Poziom wody w rzece Elbląg systematycznie opada; w tej chwili nie ma zagrożenia - podał w poniedziałek elbląski magistrat. Do czasu pełnego ustabilizowania sytuacji hydrologicznej w mieście nadal obowiązuje - wprowadzone w niedzielę - pogotowie przeciwpowodziowe.
Jak poinformowała w poniedziałek rzeczniczka prasowa elbląskiego urzędu miasta Joanna Urbaniak, sytuacja na rzece Elbląg stabilizuje się i w tej chwili nie ma zagrożenia.

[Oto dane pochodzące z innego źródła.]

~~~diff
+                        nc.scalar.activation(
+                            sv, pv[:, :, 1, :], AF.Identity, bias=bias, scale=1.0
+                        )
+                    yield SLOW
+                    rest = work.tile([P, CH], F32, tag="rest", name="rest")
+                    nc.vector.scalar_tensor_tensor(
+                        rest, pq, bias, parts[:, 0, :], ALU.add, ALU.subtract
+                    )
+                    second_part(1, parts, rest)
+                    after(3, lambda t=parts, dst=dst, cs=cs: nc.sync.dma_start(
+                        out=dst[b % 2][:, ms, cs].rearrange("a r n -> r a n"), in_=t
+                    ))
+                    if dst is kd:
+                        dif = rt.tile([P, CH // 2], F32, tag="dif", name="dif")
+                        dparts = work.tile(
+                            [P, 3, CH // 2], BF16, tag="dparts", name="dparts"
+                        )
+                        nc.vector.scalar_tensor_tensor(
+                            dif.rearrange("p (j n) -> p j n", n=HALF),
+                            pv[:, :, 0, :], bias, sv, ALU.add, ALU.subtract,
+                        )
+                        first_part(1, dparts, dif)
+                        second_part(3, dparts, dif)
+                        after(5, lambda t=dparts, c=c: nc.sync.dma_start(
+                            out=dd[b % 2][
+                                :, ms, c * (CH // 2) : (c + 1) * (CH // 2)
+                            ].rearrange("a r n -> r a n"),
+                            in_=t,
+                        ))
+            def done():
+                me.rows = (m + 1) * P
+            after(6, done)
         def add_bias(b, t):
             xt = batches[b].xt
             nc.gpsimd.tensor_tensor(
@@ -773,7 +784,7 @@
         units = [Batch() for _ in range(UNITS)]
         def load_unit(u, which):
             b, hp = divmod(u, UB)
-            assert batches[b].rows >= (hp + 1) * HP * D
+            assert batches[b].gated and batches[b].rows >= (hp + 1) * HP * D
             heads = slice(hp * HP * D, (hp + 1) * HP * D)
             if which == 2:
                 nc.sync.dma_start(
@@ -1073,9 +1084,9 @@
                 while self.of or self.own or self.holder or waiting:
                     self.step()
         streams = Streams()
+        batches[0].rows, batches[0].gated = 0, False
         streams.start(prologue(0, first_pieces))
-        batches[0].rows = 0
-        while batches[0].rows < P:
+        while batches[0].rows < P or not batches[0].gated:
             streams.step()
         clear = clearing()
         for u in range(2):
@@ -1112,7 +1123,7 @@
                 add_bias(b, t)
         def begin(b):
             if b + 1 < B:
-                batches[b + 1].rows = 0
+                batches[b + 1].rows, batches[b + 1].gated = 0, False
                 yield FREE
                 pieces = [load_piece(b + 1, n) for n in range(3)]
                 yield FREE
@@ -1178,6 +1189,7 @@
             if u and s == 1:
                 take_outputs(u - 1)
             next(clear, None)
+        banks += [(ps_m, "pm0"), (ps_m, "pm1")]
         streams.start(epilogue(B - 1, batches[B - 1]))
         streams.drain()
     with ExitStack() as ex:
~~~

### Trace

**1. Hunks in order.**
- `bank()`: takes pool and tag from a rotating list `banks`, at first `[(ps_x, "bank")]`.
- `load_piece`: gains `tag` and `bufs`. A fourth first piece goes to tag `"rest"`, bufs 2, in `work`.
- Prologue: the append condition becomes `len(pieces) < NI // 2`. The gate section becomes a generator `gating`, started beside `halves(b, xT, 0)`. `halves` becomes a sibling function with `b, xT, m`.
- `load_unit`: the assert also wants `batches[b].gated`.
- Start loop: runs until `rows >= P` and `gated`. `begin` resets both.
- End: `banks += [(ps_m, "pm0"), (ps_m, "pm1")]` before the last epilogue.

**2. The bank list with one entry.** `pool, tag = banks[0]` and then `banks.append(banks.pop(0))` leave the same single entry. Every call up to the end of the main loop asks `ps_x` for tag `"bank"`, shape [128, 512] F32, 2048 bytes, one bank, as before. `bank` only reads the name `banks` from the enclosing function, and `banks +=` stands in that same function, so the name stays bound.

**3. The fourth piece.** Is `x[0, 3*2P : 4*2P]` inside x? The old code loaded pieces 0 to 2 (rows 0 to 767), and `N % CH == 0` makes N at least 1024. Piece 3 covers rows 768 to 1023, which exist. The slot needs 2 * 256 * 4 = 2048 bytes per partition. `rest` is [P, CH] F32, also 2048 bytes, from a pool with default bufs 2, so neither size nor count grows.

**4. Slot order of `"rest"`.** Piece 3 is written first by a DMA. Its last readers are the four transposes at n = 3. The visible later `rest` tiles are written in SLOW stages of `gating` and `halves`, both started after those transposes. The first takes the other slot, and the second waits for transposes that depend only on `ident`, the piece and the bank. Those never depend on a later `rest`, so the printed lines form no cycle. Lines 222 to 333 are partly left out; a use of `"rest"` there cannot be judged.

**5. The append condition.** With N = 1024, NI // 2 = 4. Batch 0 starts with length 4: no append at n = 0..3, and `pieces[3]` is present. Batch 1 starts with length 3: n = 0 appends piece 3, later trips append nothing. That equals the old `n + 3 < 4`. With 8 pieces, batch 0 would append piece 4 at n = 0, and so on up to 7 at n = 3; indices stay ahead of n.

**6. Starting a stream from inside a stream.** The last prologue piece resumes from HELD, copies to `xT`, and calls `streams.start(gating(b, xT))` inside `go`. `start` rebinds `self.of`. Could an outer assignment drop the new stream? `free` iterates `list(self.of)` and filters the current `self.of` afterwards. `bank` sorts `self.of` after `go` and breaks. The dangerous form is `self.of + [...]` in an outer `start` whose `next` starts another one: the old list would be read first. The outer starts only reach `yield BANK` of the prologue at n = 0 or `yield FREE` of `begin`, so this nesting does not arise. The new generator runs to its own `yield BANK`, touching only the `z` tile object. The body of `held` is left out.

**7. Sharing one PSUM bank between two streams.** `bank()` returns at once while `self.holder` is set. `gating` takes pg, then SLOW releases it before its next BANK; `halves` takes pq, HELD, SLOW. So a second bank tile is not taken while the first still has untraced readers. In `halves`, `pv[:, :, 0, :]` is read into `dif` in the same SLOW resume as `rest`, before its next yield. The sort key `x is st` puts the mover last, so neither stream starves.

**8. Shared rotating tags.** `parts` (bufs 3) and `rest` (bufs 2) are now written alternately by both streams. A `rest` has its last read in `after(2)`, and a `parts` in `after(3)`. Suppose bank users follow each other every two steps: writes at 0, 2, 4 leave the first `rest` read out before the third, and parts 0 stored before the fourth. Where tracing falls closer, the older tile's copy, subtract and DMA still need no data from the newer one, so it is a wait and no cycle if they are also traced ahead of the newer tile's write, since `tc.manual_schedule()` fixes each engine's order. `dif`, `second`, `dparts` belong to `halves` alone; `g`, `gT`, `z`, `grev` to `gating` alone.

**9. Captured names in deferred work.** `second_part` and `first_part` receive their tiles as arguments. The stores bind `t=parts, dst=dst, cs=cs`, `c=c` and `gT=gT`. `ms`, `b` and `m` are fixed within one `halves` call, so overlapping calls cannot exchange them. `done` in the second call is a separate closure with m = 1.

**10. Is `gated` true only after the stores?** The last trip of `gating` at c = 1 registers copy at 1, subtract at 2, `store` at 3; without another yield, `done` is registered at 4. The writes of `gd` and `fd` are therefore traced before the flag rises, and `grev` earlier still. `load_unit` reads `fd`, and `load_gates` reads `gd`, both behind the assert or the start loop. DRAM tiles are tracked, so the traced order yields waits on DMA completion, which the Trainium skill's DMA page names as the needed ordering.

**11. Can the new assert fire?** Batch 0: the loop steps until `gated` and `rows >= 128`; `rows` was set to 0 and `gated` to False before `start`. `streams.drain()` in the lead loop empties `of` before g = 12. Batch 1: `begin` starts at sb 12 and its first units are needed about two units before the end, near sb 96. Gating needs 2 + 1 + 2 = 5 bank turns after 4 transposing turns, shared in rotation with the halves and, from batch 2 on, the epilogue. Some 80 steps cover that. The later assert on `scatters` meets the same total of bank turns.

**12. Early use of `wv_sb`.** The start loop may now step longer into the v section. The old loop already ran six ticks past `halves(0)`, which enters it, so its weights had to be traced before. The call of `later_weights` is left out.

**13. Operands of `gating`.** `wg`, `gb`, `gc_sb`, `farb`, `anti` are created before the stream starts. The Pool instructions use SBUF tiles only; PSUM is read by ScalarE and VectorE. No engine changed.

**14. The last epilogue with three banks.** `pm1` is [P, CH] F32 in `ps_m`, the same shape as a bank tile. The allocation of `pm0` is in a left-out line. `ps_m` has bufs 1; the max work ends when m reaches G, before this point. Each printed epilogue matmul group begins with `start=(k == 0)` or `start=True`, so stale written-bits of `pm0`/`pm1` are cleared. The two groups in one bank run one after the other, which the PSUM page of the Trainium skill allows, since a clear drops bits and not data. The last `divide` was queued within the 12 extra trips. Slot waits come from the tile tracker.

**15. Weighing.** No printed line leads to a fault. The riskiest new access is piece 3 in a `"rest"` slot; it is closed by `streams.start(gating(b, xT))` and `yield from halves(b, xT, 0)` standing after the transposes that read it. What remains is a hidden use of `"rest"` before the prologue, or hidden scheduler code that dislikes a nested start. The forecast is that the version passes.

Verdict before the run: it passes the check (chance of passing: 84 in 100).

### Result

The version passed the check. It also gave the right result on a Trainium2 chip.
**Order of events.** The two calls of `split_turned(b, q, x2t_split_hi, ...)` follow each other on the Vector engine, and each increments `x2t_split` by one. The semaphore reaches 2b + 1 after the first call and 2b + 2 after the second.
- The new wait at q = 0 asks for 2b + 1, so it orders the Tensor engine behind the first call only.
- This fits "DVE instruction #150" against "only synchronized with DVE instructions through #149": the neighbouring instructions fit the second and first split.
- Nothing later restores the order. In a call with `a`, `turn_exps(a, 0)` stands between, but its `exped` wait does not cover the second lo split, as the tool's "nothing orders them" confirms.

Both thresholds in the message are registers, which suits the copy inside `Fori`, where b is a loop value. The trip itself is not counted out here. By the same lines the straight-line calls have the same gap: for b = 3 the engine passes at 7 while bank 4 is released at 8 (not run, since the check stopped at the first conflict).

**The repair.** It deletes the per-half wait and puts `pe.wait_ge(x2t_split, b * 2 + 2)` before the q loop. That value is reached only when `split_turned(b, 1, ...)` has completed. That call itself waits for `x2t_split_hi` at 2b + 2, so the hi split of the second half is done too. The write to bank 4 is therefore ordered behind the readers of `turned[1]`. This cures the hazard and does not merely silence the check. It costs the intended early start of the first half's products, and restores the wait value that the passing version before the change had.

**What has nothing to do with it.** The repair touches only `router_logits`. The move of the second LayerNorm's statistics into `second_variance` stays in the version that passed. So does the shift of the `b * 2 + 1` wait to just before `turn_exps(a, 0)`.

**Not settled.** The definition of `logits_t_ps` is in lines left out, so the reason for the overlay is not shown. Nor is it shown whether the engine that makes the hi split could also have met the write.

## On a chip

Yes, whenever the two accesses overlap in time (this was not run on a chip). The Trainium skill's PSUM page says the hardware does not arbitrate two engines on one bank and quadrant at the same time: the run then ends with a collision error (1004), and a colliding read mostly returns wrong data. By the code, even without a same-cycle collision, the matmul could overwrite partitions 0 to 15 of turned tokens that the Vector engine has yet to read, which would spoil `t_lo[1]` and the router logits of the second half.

Jeszcze w niedzielę woda przekraczała tam stan alarmowy, co było efektem tzw. cofki, czyli wpychania przez północny wiatr wód z Zalewu Wiślanego w głąb lądu. Od godzin wieczornych w niedzielę woda systematycznie opada. W poniedziałek o godz. 10 poziom wody w rzece Elbląg wynosił 577 cm, czyli poniżej stanu ostrzegawczego.
- Prognozy pogody są optymistyczne, wiatr zmienił kierunek. Oczywiście nadal monitorujemy sytuację, wszystkie służby pozostają w gotowości. Do czasu pełnej stabilizacji sytuacji w mieście i w regionie utrzymywany jest stan pogotowia przeciwpowodziowego - przekazała rzeczniczka.
Po wprowadzeniu w niedzielne południe w Elblągu stanu pogotowia przeciwpowodziowego rozstawiono rękawy przeciwpowodziowe m.in. wzdłuż Bulwaru Zygmunta Augusta, a worki z piaskiem ułożone zostały w kapitanacie portu.
Poniedziałkowe pomiary na stacjach hydrologicznych w rejonie Żuław Elbląskich i Zalewu Wiślanego mieszczą się w tzw. strefie stanów wysokich. Jeszcze minionej nocy poziom wód spadł poniżej stanów alarmowych, a w poniedziałek rano - poniżej stanów ostrzegawczych.